PROVIDED RECORDS

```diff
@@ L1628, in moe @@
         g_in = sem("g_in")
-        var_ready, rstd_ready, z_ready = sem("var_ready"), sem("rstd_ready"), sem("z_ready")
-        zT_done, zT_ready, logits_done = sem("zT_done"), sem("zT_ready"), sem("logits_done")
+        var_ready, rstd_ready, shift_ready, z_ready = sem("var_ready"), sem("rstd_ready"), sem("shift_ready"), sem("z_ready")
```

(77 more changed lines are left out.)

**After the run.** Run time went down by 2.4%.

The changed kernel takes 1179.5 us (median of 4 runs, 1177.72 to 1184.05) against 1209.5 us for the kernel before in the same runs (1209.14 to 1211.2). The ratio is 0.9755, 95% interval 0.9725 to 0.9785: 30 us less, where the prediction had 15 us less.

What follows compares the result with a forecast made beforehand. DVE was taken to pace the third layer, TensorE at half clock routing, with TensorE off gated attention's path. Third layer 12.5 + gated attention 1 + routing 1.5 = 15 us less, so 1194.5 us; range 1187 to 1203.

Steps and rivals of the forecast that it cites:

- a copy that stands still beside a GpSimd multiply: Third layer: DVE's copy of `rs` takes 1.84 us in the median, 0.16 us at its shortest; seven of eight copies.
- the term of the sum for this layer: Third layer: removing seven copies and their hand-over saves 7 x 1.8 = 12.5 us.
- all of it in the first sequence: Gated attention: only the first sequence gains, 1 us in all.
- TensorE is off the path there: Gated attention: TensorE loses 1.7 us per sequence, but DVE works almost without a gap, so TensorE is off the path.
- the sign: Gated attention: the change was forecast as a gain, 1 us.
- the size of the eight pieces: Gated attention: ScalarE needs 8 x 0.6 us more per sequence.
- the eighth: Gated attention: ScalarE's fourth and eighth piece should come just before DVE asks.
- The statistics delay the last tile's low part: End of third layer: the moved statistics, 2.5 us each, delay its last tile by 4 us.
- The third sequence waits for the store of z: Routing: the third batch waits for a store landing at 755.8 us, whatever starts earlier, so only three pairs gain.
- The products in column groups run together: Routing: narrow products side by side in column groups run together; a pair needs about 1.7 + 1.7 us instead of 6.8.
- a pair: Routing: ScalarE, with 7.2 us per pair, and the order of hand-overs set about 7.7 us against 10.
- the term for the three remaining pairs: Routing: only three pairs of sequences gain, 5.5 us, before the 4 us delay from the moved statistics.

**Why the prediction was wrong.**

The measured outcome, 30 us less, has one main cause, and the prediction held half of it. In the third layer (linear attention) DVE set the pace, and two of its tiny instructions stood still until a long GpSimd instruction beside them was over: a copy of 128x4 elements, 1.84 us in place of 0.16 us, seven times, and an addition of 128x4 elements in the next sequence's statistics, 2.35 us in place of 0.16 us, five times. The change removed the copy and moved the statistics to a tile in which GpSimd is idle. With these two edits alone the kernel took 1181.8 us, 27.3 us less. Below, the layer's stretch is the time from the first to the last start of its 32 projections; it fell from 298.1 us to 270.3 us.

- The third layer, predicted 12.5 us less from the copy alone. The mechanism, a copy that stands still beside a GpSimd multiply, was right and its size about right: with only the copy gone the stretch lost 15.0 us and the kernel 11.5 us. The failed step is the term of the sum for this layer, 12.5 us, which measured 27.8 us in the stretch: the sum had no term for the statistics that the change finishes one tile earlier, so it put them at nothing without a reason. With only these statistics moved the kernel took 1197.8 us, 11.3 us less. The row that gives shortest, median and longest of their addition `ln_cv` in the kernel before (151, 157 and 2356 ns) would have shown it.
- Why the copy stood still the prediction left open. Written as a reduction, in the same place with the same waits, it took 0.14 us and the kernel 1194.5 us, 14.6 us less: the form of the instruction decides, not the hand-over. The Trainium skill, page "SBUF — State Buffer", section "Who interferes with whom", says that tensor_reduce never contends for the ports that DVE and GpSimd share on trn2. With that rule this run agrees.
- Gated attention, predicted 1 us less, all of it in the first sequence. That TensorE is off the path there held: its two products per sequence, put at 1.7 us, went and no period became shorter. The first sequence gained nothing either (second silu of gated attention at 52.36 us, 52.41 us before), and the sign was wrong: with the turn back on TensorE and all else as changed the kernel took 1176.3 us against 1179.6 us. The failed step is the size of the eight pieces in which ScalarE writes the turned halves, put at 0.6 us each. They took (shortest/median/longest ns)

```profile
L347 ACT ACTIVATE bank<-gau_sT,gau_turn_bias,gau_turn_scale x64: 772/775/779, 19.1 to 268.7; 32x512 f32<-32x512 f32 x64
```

ACTIVITY
Search the entries for the word "median". Copy each line where it appears.

WRITTEN ANSWER
The changed kernel takes 1179.5 us (median of 4 runs, 1177.72 to 1184.05) against 1209.5 us for the kernel before in the same runs (1209.14 to 1211.2). The ratio is 0.9755, 95% interval 0.9725 to 0.9785: 30 us less, where the prediction had 15 us less.
- a copy that stands still beside a GpSimd multiply: Third layer: DVE's copy of `rs` takes 1.84 us in the median, 0.16 us at its shortest; seven of eight copies.
- The third layer, predicted 12.5 us less from the copy alone. The mechanism, a copy that stands still beside a GpSimd multiply, was right and its size about right: with only the copy gone the stretch lost 15.0 us and the kernel 11.5 us. The failed step is the term of the sum for this layer, 12.5 us, which measured 27.8 us in the stretch: the sum had no term for the statistics that the change finishes one tile earlier, so it put them at nothing without a reason. With only these statistics moved the kernel took 1197.8 us, 11.3 us less. The row that gives shortest, median and longest of their addition `ln_cv` in the kernel before (151, 157 and 2356 ns) would have shown it.
- Gated attention, predicted 1 us less, all of it in the first sequence. That TensorE is off the path there held: its two products per sequence, put at 1.7 us, went and no period became shorter. The first sequence gained nothing either (second silu of gated attention at 52.36 us, 52.41 us before), and the sign was wrong: with the turn back on TensorE and all else as changed the kernel took 1176.3 us against 1179.6 us. The failed step is the size of the eight pieces in which ScalarE writes the turned halves, put at 0.6 us each. They took (shortest/median/longest ns)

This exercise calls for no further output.